Dataset excerpts:
- Opening Delimiter -
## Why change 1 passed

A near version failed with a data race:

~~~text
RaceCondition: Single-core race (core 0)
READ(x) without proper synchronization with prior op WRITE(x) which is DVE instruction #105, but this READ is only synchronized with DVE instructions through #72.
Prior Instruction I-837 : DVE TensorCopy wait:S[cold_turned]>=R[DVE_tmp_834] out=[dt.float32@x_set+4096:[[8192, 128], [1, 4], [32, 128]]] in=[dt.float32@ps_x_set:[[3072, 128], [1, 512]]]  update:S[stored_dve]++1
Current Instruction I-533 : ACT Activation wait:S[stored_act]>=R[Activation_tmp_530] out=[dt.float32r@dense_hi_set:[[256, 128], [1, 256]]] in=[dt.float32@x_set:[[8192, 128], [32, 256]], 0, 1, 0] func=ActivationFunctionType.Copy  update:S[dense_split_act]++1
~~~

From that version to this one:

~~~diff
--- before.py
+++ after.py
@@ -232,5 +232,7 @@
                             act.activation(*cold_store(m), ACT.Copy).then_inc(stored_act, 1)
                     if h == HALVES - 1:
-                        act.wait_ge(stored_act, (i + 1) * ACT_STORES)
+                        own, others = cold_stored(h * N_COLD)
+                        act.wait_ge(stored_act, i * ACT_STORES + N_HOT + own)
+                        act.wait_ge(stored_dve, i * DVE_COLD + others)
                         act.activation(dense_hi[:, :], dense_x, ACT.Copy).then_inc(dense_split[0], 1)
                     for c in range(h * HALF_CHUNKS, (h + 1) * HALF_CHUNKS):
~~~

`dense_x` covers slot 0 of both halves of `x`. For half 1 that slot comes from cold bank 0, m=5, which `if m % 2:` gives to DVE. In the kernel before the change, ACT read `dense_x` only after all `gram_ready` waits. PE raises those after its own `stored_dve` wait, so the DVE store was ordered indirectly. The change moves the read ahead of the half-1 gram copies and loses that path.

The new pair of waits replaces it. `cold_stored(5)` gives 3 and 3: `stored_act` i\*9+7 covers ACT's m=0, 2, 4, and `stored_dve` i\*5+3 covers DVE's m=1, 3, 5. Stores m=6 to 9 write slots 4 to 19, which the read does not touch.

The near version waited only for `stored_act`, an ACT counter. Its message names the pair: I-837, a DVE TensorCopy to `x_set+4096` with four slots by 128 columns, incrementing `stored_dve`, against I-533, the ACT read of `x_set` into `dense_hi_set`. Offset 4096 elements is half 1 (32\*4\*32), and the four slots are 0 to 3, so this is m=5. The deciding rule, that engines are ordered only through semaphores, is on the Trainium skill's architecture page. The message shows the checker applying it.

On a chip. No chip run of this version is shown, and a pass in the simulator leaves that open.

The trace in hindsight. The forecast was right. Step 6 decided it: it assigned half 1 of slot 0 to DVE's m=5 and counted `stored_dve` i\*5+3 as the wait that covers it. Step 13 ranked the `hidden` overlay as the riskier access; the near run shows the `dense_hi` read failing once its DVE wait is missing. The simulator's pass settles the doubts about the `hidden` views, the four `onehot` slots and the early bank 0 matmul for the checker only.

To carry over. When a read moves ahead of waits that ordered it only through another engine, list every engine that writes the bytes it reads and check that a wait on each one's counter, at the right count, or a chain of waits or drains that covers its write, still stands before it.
- Closing Delimiter -
### [Exercise objective]
Filter the entries down to the lines with the word "four" in them.

### [Response area]
The near version waited only for `stored_act`, an ACT counter. Its message names the pair: I-837, a DVE TensorCopy to `x_set+4096` with four slots by 128 columns, incrementing `stored_dve`, against I-533, the ACT read of `x_set` into `dense_hi_set`. Offset 4096 elements is half 1 (32\*4\*32), and the four slots are 0 to 3, so this is m=5. The deciding rule, that engines are ordered only through semaphores, is on the Trainium skill's architecture page. The message shows the checker applying it.
The trace in hindsight. The forecast was right. Step 6 decided it: it assigned half 1 of slot 0 to DVE's m=5 and counted `stored_dve` i\*5+3 as the wait that covers it. Step 13 ranked the `hidden` overlay as the riskier access; the near run shows the `dense_hi` read failing once its DVE wait is missing. The simulator's pass settles the doubts about the `hidden` views, the four `onehot` slots and the early bank 0 matmul for the checker only.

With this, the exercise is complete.